My friend and colleague Alastair Cooke recently published an article entitled Advanced Simplification: You Want It. In it, he argues that simplification is something that “deep geeks tend to scoff at” while at the same time embracing the wizards and silent install scripts that help them manage applications and platforms and deploy them into their environments.
Alastair said they tend to think simplification is “easy to do, so anyone can do it. If anyone can do it, then it cannot be sufficiently powerful for our complex use case.” Truth be told, I have found myself uttering those very words. Why? Most large environments I have worked in have strict procedures for almost any kind of work performed in our day-to-day operations, with all the work logged and tracked in the CMDB. It is mainly this integration that makes creating custom workflows and automation an absolute necessity.
To achieve simplified management, Alastair said, “we need to move away from handcrafted perfection and toward policy.” I agree that policy-based automation is needed in larger environments, but I would like to enhance Alastair’s argument and add my own take to it.
In my humble opinion, three different types of automation are needed, not just for operational tasks but also for all of the second-day operation needs. Policy-based automation is the first pillar. I usually consider it to be the proactive automation that starts when a deviation from a given baseline or known good configuration has been found. This type of automation’s main purpose is to maintain and enforce standards. Define your standards, scan for the values, fix when needed, rinse and repeat.
The next type of automation needed is what I like to refer to as reactionary automation. This type of automation is mainly used with the alerting systems; it takes action based on an issue or problem that has occurred. This type of automation is usually built and enhanced over time based on the number and types of alerts that are triggered. When an issue is encountered enough times, code is written to take specific action to resolve it when it happens again.

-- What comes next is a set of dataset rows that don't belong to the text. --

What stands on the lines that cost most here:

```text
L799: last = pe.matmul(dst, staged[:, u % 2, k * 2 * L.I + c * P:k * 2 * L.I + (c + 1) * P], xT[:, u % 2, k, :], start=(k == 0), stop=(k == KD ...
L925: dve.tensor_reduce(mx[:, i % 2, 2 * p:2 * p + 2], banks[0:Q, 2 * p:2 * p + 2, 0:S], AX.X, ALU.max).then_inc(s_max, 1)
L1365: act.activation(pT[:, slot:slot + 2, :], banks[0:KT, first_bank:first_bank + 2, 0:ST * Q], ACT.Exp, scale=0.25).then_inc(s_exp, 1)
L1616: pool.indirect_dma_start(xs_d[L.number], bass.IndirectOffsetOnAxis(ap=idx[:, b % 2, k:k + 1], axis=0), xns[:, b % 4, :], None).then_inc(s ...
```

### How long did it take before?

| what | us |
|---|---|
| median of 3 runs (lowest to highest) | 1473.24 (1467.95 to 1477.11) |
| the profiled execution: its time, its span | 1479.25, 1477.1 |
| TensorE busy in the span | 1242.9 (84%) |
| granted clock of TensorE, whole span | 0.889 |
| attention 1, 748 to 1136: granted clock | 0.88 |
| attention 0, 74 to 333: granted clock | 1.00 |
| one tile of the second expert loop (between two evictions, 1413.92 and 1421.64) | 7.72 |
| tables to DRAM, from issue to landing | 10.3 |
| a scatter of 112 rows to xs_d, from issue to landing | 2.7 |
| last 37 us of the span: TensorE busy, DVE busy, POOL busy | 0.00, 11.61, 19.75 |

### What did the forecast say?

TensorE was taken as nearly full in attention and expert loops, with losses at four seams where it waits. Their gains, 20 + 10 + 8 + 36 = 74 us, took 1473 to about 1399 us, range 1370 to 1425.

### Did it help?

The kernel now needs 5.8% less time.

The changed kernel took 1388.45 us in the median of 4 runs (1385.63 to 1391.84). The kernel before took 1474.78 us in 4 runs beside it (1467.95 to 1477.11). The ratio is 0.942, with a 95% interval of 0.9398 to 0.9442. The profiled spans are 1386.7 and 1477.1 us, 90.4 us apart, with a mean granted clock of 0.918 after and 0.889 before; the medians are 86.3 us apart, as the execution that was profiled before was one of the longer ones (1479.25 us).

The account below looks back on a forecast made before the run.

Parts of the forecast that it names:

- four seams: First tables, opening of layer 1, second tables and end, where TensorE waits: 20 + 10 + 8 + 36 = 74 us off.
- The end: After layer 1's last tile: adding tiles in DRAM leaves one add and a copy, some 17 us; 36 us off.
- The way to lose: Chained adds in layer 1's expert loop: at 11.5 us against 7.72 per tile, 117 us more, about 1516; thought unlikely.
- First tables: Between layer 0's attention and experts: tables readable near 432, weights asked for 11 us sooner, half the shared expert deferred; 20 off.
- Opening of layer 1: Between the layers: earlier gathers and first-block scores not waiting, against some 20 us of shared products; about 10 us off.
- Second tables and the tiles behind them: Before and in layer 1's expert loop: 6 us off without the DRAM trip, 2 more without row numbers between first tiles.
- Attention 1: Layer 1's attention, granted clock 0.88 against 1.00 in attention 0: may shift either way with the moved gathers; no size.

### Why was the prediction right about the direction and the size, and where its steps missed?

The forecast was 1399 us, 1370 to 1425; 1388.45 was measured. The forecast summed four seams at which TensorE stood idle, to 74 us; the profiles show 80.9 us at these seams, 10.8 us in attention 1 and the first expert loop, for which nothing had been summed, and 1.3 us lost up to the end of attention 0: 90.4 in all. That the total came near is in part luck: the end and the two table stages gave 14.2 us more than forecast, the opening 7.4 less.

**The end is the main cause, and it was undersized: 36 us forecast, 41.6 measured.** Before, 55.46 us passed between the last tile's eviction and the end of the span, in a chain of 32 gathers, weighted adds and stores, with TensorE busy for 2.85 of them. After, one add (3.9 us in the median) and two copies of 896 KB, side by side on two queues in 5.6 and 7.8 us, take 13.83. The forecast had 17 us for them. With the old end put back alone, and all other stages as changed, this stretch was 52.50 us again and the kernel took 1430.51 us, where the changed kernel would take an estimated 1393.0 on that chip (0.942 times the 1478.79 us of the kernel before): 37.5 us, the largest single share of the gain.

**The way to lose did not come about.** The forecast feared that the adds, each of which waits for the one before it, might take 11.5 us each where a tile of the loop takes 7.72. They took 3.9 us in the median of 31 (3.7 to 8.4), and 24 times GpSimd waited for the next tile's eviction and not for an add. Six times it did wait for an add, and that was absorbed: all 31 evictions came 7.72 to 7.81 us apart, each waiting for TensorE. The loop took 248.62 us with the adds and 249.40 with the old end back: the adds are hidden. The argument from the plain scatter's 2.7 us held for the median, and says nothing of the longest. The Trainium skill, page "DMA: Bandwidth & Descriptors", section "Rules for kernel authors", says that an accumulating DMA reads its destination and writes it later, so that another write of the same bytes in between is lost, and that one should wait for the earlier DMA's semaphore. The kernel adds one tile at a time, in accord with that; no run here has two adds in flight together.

Proactive and reactive automation have the potential to maintain an environment, but as we all know, in the world of IT, it is not just maintaining an environment. We get multiple requests to do something to some system sometime in the middle of the night. This brings me to the next type: request automation, sometimes called self-service automation. Request automation is based on the most-requested operations for things like increasing compute or storage resources. The name of the game is to create automation based on customer needs until you get to the point when most requests can be handled via the automation.
In closing, I would like to point out that two of the three types of automation—reactive and request automation—tend to be developed dynamically based on the needs that the environment presents in the way of alerts and requests. This is another reason I have been found guilty of thinking that if “it’s easy to do…anyone can do it. If anyone can do it, then it cannot be sufficiently powerful for our complex use case.” Each data center tends to be its own individual beast with its own unique issues and quirks, although this is not due to a lack of effort on our part. How many different data centers have you worked with that operate the exact same way? You could apply that logic to almost any type of grouping, whether the cluster level, the app level, or something else. As a rule, no two environments are exactly the same. Even though we, as support staff, have made mental notes that are acquired from experience, the deviations come from a different area. This is why, in my opinion, to be successful with your automation, you need to do a lot of building your own automation to match the needs in your environment. You may get away with some out-of-the-box automation, but it will never be enough. Customization is what you want.